Three months after billionaire Issad Rebrab’s decision to scuttle the newspaper Freedom without the possibility of recovery, it is another flagship title which is threatened with disappearance in Algeria. Launched in 1990 by journalists from the public sector, El Watan experienced a prosperous period which enabled it to invest, in association with the Arabic-language newspaper El Khabarin a printing press.
But, in recent months, his situation has become untenable. His accounts are blocked, the tax authorities claiming 55 million dinars (nearly 370,000 euros) from him in unpaid charges, while the Crédit Populaire d’Algérie demands the recovery of part of a loan of 45 million dinars. Debts largely incurred, according to management, during the period of the Covid-19 pandemic, which “has heavily impacted the financial health of the company”.
That’s not all, a brand new eight-storey building, the newspaper’s headquarters built in the Oasis district, in Hussein-Dey, with a breathtaking view of the bay of Algiers, has remained desperately empty since 2017, the authorities having refused to give a certificate of conformity.
Press in crisis
The difficulties ofEl Watan illustrate the crisis situation of the written press in Algeria, whose economic model is totally dependent on advertising.

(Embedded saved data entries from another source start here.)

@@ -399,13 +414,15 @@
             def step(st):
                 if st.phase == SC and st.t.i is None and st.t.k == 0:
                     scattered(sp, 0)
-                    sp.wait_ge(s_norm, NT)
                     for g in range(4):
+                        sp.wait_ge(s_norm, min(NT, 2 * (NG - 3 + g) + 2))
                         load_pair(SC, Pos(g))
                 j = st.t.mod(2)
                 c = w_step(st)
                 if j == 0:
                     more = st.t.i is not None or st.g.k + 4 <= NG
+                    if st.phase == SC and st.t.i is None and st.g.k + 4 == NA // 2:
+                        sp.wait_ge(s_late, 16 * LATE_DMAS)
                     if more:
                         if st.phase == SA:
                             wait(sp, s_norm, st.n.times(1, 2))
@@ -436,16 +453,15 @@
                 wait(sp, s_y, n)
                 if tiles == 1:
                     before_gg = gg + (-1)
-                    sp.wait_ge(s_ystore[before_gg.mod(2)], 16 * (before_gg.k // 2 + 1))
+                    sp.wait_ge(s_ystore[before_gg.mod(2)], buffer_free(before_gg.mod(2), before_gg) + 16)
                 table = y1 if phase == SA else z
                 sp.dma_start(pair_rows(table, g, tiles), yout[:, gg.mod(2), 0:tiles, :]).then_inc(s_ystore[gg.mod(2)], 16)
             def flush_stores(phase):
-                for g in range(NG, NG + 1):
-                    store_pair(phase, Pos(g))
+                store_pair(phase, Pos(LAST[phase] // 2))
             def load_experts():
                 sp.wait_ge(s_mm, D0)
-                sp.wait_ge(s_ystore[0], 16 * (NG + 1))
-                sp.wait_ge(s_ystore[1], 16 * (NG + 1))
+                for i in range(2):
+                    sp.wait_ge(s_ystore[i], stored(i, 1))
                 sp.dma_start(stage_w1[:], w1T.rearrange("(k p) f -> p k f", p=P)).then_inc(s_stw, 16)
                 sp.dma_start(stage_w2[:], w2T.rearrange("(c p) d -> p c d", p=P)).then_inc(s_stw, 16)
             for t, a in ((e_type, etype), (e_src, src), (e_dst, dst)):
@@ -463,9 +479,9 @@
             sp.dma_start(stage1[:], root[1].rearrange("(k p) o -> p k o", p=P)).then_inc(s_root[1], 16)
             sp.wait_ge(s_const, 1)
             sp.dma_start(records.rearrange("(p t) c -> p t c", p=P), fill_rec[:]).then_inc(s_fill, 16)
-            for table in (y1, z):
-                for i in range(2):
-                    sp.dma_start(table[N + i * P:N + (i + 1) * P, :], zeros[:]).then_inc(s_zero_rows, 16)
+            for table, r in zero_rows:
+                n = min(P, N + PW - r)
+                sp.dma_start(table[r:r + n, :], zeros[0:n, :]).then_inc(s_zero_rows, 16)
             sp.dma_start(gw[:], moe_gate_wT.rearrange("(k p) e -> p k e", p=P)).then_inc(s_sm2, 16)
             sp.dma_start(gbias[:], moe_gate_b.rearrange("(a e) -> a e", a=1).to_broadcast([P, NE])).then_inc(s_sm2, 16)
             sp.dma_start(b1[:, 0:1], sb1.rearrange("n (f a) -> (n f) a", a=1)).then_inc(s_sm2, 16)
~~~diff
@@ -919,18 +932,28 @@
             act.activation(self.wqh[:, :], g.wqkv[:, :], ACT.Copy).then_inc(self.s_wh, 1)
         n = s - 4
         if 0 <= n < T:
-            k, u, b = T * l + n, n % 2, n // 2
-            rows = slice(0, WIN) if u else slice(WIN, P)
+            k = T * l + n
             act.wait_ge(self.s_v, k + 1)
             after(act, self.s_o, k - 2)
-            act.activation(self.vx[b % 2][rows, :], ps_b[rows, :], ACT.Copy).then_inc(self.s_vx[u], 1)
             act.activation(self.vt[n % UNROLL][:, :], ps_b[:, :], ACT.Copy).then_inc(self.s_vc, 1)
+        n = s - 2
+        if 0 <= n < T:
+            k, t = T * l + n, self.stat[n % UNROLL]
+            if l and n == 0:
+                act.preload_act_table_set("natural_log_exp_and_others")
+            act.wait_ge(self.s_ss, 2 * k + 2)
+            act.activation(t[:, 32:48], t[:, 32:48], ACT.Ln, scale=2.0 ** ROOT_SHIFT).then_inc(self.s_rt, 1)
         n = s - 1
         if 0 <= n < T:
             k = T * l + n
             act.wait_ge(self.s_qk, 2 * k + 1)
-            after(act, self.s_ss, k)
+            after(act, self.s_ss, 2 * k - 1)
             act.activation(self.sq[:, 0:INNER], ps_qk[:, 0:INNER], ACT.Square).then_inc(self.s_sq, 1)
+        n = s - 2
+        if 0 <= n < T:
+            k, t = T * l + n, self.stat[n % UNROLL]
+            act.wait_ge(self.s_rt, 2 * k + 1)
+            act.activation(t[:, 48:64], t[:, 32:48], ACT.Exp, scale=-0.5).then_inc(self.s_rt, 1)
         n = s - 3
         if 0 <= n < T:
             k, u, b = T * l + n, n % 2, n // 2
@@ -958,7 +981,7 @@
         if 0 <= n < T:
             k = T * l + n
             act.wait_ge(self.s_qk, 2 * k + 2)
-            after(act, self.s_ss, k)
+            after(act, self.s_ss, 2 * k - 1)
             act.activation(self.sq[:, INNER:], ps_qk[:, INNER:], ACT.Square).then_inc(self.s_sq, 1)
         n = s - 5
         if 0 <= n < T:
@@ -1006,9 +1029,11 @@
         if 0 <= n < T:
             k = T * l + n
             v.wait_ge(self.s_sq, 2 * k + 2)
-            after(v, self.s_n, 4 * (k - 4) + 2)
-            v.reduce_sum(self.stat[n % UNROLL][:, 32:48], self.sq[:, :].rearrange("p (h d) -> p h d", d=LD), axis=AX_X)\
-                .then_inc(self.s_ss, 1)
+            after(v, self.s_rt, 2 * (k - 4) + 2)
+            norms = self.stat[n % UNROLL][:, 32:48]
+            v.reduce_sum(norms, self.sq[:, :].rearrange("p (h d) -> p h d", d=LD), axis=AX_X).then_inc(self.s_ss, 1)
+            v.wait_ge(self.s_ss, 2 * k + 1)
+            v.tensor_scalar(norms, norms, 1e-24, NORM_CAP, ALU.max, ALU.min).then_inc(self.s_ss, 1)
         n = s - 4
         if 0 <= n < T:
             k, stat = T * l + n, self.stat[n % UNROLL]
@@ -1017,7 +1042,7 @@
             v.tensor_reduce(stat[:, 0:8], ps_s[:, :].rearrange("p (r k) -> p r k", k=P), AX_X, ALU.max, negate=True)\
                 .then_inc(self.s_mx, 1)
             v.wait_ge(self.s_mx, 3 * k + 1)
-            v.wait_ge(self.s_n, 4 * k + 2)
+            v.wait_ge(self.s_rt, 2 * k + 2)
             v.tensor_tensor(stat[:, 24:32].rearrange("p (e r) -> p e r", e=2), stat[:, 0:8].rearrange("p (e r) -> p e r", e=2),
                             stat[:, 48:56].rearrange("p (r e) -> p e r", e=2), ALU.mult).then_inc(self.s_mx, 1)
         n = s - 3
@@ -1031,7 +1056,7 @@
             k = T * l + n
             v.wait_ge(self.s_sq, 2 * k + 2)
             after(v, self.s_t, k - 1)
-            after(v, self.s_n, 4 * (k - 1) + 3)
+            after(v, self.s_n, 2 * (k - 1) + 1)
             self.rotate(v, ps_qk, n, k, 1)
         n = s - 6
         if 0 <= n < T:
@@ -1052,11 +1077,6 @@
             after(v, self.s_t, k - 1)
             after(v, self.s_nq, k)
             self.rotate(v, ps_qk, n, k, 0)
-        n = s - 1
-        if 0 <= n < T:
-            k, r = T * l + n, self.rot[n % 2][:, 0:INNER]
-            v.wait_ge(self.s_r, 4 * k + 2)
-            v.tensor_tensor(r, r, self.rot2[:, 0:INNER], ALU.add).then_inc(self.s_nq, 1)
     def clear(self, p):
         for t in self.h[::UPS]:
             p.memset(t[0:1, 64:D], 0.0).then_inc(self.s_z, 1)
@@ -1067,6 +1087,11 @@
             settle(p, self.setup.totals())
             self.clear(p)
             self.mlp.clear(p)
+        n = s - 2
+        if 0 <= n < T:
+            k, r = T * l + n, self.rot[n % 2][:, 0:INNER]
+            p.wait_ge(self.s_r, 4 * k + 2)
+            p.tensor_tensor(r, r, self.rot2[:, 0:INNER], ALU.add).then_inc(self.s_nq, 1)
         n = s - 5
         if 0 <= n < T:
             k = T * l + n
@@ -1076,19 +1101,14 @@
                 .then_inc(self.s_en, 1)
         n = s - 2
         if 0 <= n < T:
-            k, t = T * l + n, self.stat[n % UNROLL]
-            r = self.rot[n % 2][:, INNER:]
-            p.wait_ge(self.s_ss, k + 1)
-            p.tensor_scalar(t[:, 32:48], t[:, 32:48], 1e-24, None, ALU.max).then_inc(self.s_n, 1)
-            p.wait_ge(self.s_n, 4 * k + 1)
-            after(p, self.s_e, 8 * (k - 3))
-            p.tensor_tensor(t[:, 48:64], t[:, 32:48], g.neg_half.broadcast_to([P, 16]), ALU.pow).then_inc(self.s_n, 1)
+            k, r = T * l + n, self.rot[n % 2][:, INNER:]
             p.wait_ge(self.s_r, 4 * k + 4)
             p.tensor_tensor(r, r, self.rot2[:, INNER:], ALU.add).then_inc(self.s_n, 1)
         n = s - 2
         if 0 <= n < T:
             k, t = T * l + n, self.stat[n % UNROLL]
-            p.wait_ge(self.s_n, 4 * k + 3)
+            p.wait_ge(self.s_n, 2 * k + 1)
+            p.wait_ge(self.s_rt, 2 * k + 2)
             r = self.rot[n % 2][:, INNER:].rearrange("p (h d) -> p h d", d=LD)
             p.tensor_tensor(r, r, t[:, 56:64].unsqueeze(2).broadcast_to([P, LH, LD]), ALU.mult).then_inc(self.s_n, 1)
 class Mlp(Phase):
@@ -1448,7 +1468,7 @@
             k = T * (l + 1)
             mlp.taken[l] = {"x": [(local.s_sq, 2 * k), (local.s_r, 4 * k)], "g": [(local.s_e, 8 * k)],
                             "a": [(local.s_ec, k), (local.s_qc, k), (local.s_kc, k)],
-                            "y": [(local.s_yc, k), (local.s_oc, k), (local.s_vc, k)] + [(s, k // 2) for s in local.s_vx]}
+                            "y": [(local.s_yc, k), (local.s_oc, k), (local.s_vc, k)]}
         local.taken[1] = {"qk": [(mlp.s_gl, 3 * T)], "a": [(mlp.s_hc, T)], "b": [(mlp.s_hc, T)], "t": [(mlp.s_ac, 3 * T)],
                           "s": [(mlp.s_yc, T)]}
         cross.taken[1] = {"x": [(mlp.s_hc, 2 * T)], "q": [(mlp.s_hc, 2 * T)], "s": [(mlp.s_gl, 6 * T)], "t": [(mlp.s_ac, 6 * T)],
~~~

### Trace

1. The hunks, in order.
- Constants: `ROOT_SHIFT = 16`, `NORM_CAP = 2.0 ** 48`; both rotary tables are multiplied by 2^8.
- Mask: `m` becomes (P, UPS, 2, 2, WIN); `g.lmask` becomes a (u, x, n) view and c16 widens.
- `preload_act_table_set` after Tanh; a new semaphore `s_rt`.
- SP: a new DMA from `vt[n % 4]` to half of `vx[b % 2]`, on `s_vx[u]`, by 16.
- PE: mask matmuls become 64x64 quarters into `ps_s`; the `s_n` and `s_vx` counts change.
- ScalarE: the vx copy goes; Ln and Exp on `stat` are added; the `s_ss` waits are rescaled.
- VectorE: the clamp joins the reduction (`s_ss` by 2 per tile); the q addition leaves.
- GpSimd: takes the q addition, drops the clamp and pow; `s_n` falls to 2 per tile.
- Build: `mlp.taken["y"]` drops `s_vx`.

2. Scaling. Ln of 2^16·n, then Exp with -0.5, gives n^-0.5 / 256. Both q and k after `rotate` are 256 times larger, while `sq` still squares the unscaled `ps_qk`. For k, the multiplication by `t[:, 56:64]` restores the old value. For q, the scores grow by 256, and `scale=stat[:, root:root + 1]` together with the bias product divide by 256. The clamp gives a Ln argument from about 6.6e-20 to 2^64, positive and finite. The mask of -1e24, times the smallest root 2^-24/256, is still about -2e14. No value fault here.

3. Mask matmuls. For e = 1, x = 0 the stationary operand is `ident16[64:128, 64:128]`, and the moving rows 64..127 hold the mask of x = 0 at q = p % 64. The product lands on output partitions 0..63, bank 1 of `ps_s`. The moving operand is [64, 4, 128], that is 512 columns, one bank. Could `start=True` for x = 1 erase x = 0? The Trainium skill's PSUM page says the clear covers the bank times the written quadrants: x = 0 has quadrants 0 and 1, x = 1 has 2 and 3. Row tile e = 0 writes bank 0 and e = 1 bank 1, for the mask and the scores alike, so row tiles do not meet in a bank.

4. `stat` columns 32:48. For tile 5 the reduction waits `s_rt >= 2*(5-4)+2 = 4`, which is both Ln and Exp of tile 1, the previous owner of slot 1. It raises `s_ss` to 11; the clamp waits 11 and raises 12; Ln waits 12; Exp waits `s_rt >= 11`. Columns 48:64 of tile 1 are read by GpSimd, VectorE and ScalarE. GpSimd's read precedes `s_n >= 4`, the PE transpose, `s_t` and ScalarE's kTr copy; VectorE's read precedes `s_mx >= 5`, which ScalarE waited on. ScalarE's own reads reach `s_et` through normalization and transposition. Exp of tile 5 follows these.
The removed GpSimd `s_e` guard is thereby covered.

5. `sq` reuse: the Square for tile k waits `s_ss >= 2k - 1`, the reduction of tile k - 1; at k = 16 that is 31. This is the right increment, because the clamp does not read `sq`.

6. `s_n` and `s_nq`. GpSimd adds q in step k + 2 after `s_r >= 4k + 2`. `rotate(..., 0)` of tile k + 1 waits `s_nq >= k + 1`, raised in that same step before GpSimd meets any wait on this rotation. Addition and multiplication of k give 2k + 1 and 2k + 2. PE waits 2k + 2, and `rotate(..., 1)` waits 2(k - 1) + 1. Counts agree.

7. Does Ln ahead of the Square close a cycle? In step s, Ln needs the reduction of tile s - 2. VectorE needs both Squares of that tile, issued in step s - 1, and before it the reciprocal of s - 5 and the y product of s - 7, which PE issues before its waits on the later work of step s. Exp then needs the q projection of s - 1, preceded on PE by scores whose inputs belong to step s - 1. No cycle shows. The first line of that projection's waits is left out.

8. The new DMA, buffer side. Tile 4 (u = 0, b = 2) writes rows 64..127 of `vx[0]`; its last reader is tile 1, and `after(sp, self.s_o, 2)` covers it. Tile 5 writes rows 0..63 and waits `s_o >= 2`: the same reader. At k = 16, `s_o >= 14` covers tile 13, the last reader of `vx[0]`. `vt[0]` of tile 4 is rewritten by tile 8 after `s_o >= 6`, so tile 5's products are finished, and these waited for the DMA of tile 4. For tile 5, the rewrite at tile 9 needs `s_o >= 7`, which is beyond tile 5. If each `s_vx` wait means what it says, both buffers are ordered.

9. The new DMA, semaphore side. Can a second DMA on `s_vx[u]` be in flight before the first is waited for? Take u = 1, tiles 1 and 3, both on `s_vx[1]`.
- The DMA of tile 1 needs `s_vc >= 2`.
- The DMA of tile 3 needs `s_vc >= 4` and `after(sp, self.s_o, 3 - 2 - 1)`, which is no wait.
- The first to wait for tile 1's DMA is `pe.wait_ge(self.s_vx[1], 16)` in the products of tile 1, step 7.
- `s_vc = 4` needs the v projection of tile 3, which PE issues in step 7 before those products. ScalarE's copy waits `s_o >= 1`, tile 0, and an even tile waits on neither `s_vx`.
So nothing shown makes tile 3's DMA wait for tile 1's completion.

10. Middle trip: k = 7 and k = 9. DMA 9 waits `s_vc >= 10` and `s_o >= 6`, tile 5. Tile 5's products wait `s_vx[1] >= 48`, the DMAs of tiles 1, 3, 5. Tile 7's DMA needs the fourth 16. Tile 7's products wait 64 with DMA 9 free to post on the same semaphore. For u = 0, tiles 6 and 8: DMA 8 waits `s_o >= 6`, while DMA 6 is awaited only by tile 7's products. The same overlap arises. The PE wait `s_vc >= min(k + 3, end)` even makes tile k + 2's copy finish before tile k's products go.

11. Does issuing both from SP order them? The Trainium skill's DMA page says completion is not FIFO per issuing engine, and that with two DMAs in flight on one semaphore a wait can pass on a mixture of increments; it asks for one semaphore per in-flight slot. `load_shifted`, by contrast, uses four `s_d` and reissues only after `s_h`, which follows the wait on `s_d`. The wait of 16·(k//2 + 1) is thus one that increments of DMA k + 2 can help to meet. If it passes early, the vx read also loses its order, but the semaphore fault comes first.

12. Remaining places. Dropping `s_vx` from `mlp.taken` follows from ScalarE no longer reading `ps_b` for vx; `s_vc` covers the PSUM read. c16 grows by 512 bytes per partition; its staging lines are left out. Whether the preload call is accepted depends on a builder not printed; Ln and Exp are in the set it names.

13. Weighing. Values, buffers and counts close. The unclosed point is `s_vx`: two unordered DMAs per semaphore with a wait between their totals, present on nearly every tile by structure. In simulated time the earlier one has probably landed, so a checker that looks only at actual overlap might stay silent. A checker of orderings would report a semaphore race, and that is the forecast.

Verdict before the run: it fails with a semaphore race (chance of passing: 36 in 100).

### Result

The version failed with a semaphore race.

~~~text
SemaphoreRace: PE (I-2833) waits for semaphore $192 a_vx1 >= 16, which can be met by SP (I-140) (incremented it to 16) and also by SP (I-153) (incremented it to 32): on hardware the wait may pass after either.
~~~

A powerful lever in the hands of the authorities, who can thus “regulate” the media without having to resort to suspensions and closures of titles. We can therefore say without being mistaken that the authorities today have the power of life and death over all the media.
In Algeria, with or without circulation, titles survive in the good care of institutional advertising and therefore dependent on the National Publishing and Advertising Agency (ANEP). Advertising resources are estimated at 200 million euros per year. The excesses of such a policy inevitably become legion, and the best illustration of this is the sentencing to a prison term and heavy fines of the former football international, Rabah Madjer, owner of two newspapers which continued to receive advertising checks for a year, when they had ceased to appear.
There is no doubt that the Algerian independent press is facing an existential crisis. Indeed, many titles created when the media landscape was opened up to the private sector in 1990 have been forced to cease publication.
In 2004, the French-language daily “Le Matin” shut down and nearby, last April, a leading independent press, “Liberté”, closed shop for “financial and economic” reasons. Employees of “Liberty” have tried to buy the title from the owner, the wealthy businessman Issad Rebrab in vain. The latter rejected this option for reasons described by some as “political”.
And to say that El Watan and Liberté declared themselves “independent” and “free” to express their opinions. But in reality the first newspaper could not afford to express opinions contrary to the interests of its owner, while the second could no longer formulate thoughts too opposed to the state. In both cases, the freedom of expression disappears and gives free rein to a conditioned and, moreover, very limited freedom.
In an editorial-advocacy, rather of despair or of the domain of the save who can, we will say, jacket returned in support and in the ultimate hope of coaxing the senile of the regime of Algiers, El Watan affirms in the direction of the public authorities, that, if the newspaper were to disappear, “We will open the champagne in Rabat”where we taste little his support for the Sahrawi independence movement of the Polisario Front.
As for the religious fundamentalists, against whom the daily fought during the black decade of the 1990s, they “will toast”. But, “inside” among the 160 employees on strike, the feeling prevails that the 18 shareholders and the authorities are determined to put an end to the “adventure” ‘El Watan.
The only duck that has the right to consider itself free is the one that is recognized as such by free citizens who contribute to its existence through the recognition of the production of said media. The others are just begging.